One of the things I love most about Twitter is that there are certain days where you can pitch your book to certain people with just a tweet. Today, Authoress is hosting a pitch contest in which writers can tweet their MS with the hashtag #BLOGPITCH. (For more information on Authoress and her contest, click here.) I’m going to participate, but in order to do that, I have to write a pitch.

And I’m terrible at writing pitches.

If you read the beginning of my last post, you know I said I’ve never been good at writing short stories because I tend to be wordy. So, if short stories are hard, just image a tweet. Because a tweet for this contest can only be 140 characters, minus the hashtag, which puts it at 129 characters (because of the space between the hashtag and the rest of the tweet).

So, with 129 characters, I’ll have to catch Authoress’s attention. Which is pretty funny for wordy me.

Not that I was going to let a mere 129 characters stop me. I knew that a pitch must include three things: the main characters, the conflict, and the stakes. So I turned on my MS playlist and gave it a shot:

For seventeen-year-old Emma, finding out why Alex is a ghost & fixing the problem would be so much easier if she didn’t have a huge crush on him…& if he was actually dead. #BLOGPITCH

For starters, the thing was 42 characters too long. Let me emphasize that: 42 CHARACTERS TOO LONG. Feel free to laugh, because I did. For another, it didn’t exactly include the stakes. Yeah, okay, NOT GOOD. But I gave it another shot:

Emma’s sure it’d be a lot easier to find out why Alex is a ghost if she didn’t have a huge crush on him…and if he was actually dead. #BLOGPITCH

Well, that pitch was only 3 characters too long, but still didn’t include the stakes. So I dug deep, gave it a few more attempts, and finally came up with this:

Only Emma knows hot classmate Alex isn’t dead…but going ghost will kill him if they can’t find out why it happened & fix it. #BLOGPITCH

I thought this one rocked. It had 5 characters to spare, included the main characters (Emma & Alex), the conflict (Alex is a ghost and they have to find out why), and the stakes (being a ghost will kill Alex if they don’t fix it). So I sent it off to two of my critique partners.

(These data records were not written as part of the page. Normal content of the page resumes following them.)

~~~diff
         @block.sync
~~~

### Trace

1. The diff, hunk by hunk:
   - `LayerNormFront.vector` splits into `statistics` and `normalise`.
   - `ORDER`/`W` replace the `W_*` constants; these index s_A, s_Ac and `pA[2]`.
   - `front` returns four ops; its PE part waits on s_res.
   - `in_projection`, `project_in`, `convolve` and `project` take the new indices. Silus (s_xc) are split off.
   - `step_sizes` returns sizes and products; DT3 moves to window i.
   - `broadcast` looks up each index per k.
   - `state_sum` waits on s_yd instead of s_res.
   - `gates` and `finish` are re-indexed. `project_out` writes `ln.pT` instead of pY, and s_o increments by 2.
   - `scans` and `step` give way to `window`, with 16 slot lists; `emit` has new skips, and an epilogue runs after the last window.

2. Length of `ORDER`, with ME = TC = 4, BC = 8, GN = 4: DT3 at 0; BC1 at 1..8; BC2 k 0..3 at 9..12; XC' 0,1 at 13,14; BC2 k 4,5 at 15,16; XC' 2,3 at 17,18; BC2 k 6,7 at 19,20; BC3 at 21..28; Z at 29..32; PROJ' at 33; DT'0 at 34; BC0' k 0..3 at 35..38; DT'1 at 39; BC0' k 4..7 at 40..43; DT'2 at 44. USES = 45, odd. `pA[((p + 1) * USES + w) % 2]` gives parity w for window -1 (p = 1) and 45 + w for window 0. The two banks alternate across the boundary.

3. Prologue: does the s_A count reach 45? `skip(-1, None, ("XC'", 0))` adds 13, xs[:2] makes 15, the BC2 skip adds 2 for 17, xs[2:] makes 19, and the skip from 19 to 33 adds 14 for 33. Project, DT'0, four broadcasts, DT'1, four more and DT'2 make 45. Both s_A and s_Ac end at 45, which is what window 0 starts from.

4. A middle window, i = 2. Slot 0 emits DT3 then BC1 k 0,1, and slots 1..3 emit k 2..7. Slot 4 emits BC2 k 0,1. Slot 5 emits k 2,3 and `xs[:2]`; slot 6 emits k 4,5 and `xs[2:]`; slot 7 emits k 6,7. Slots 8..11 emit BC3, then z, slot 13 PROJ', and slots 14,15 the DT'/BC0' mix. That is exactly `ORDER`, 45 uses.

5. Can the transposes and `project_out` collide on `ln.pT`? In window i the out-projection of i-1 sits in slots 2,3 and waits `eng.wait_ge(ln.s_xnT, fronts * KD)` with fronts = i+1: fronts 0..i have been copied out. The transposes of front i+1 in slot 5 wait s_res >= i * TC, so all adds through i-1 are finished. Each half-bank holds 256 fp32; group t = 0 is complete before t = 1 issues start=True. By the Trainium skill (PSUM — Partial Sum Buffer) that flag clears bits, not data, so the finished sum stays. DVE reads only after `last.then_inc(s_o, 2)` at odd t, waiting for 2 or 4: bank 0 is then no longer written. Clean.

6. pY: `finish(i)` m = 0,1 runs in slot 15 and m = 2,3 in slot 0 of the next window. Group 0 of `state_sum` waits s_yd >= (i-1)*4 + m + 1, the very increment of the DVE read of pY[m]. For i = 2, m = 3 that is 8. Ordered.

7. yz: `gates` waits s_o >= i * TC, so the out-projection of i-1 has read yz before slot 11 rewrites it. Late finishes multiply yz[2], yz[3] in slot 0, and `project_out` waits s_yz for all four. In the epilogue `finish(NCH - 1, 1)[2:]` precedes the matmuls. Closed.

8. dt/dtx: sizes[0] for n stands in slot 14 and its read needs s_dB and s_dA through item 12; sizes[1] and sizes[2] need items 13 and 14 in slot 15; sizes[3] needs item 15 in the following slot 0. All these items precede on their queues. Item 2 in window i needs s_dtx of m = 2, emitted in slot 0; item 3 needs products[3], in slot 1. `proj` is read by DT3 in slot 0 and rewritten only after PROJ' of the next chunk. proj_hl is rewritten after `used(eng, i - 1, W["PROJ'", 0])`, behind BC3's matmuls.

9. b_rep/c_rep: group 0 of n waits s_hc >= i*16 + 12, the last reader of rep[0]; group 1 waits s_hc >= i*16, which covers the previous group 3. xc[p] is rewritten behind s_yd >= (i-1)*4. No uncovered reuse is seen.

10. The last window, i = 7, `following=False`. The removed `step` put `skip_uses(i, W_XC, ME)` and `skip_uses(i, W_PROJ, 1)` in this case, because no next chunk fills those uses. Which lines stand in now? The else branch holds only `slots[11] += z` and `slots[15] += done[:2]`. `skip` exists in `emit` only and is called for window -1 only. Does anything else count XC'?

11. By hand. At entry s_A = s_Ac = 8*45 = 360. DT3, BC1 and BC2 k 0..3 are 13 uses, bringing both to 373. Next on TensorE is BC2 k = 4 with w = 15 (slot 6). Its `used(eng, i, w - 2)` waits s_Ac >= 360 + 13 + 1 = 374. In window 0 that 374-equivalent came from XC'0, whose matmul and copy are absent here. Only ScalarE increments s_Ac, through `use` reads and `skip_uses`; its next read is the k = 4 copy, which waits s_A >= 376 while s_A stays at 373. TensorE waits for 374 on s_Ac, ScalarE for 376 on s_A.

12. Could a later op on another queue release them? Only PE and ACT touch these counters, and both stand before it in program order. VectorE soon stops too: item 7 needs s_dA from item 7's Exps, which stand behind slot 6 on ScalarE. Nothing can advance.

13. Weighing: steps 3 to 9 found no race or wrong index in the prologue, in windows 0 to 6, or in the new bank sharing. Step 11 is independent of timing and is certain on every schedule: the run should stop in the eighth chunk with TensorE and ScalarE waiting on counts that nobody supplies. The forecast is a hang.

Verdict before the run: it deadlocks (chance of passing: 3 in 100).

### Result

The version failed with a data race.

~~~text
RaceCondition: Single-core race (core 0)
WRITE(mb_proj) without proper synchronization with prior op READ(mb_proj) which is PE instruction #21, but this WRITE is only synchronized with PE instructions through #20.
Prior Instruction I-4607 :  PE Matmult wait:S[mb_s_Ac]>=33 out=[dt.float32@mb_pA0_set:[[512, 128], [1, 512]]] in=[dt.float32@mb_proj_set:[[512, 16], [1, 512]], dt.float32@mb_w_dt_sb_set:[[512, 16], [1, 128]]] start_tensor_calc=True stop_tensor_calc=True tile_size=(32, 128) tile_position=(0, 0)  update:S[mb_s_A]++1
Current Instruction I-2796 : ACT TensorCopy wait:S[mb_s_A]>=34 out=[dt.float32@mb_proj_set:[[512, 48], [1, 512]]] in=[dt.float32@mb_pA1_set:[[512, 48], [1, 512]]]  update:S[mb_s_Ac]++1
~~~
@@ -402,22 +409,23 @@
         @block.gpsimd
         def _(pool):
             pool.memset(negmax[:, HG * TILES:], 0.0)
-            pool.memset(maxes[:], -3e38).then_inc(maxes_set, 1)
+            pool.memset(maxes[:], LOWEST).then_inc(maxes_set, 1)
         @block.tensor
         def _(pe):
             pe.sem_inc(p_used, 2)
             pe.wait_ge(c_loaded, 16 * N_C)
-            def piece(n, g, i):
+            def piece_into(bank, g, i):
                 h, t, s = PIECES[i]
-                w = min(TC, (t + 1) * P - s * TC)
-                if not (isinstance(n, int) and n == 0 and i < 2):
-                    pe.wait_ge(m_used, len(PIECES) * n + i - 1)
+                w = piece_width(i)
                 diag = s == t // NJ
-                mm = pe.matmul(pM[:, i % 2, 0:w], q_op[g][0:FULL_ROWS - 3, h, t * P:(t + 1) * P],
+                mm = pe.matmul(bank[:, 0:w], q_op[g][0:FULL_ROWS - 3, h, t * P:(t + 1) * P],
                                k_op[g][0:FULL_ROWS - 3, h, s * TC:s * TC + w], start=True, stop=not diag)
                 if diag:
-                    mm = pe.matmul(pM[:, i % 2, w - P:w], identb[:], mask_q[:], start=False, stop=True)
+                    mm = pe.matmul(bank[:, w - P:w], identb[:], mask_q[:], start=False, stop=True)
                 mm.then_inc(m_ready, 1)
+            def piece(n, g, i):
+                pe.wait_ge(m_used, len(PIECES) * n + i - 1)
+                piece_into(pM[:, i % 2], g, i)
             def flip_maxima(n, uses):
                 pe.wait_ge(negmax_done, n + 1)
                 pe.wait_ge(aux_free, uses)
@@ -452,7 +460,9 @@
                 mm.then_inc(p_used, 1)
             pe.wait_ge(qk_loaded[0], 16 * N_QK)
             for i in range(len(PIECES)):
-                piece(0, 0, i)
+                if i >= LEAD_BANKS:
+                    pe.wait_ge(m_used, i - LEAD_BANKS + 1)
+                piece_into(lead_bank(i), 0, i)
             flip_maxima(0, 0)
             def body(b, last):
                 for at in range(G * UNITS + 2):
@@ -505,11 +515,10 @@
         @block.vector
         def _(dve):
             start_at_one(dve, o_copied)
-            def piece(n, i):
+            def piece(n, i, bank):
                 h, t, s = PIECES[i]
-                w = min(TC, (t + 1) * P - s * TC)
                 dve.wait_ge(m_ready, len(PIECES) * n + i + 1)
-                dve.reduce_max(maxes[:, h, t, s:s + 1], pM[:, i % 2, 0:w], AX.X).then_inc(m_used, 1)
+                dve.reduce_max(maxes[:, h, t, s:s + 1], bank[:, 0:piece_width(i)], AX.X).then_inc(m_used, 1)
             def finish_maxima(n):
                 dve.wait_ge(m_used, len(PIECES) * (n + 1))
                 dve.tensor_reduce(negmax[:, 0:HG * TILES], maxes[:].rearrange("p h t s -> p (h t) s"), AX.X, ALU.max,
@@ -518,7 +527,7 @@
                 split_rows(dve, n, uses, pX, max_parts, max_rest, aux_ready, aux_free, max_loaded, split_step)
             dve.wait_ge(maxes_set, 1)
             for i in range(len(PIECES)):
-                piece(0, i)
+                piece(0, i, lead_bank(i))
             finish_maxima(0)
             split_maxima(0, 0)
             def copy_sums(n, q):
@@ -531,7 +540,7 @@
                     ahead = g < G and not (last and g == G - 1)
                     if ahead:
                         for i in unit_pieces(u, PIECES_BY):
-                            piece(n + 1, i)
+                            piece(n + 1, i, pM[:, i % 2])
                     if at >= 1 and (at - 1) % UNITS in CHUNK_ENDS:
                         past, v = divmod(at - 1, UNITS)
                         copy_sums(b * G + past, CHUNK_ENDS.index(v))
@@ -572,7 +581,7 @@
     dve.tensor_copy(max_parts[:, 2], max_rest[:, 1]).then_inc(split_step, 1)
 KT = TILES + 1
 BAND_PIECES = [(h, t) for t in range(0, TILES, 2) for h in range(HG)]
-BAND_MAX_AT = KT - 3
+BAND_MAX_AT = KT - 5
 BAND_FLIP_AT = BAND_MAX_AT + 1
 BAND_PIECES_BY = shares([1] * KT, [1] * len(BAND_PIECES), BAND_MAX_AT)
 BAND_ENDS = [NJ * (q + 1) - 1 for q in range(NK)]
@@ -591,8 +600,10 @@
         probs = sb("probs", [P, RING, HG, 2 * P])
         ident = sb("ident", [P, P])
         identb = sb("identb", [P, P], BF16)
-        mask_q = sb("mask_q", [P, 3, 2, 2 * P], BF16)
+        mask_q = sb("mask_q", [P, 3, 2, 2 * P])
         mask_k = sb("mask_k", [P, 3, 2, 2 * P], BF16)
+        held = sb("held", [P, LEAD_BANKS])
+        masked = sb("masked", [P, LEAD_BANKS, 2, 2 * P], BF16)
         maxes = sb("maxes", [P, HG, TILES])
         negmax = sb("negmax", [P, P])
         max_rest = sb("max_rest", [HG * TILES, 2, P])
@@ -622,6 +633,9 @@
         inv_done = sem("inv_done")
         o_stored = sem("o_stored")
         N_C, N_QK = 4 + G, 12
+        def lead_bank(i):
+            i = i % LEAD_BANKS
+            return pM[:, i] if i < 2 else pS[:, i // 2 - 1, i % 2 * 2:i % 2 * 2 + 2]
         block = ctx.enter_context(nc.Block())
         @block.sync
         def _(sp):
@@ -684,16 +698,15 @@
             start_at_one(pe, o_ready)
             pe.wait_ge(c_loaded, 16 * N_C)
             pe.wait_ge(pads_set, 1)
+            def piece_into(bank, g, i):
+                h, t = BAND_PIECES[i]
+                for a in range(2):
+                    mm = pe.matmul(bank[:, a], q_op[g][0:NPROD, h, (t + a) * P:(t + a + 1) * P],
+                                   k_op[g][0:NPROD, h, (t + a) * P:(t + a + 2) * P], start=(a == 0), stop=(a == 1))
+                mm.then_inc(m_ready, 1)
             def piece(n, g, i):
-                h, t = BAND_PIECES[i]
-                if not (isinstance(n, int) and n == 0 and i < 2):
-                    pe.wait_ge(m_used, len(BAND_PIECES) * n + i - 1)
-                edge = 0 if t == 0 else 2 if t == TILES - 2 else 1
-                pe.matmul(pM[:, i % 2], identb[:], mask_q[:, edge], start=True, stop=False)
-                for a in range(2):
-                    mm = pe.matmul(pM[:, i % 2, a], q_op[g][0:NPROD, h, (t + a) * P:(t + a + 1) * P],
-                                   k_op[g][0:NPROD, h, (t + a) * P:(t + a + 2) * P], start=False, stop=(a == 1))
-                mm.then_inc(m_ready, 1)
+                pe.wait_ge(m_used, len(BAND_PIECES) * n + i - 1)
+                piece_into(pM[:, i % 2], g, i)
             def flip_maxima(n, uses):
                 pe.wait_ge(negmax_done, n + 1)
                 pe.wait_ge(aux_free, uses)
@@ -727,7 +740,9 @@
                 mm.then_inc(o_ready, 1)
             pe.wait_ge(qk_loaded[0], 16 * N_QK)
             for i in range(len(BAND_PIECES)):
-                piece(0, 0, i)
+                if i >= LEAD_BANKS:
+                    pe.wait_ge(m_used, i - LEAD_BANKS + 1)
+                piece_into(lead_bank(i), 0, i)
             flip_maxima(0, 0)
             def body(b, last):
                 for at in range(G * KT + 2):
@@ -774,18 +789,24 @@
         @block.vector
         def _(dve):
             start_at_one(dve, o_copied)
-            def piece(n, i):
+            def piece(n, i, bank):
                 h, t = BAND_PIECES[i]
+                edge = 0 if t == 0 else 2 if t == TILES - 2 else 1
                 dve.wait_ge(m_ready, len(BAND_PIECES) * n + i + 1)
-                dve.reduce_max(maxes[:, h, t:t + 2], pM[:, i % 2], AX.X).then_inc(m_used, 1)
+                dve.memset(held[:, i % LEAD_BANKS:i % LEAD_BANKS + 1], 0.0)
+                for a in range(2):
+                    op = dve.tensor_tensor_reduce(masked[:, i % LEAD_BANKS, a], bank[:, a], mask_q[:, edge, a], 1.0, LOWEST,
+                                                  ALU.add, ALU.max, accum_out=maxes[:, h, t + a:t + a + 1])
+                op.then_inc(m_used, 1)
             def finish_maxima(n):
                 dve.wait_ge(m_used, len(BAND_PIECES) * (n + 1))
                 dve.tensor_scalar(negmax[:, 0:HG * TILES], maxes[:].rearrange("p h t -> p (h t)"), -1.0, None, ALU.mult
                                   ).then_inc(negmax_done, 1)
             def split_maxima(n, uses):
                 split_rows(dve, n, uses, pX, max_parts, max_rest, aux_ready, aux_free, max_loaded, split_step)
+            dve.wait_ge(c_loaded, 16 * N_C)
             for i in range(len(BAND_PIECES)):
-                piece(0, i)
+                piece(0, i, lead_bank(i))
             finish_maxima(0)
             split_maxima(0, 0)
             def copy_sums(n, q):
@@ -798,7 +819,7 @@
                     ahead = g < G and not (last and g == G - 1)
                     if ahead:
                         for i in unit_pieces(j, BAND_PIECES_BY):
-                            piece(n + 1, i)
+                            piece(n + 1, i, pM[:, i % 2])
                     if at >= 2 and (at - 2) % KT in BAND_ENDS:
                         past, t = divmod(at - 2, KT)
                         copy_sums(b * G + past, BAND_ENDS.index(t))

The first said it was great. The second pointed out a problem. Yes, in my MS, I explain the whole going ghost thing and it makes sense in the context of the story, but anyone who reads the tweet but hasn’t read the MS will be like WTF??? So my critique partner sent me a suggestion to get around the going ghost thing:

Everyone noticed Alex, until an accident turned him into a ghost. Now only nerdy Emma can see him, and help him turn back. #BLOGPITCH

I liked it. But while it fit in a tweet (with 7 characters to spare), I wasn’t sure it included the stakes (that this will kill Alex if they don’t fix it). So I took my CP’s suggestion and worked with it more. I came up with this:

After an accident turns popular classmate Alex into a “ghost,” only outcast Emma can see him & help him before it kills him. #BLOGPITCH

Now, this one fit the character requirements with 5 to spare. But I still wasn’t in love with it. For one thing, I struggled with the comma. Yes, it was supposed to go inside the quotation marks, I thought, but I Googled it just to be sure. I also wasn’t in love with the him, him, him…but I didn’t quite know how to fix that. Also, the it that’s the third word from the end, I wasn’t sure it was clear was that it was. Not that this one was BAD, I just wasn’t sure it was good enough.


For now, my pitch stands at this, but I plan to stalk the hashtag until this evening and see what others are pitching. I hope to borrow ideas from them on how to actually write a pitch because, as you can see, it’s definitely not my strong suit. If nothing else, I’ll go with this pitch, calling it my best shot at getting into this contest. I’ll also hope that with more characters (aka words) allowed in a query, I’ll be able to get an agent’s attention someday.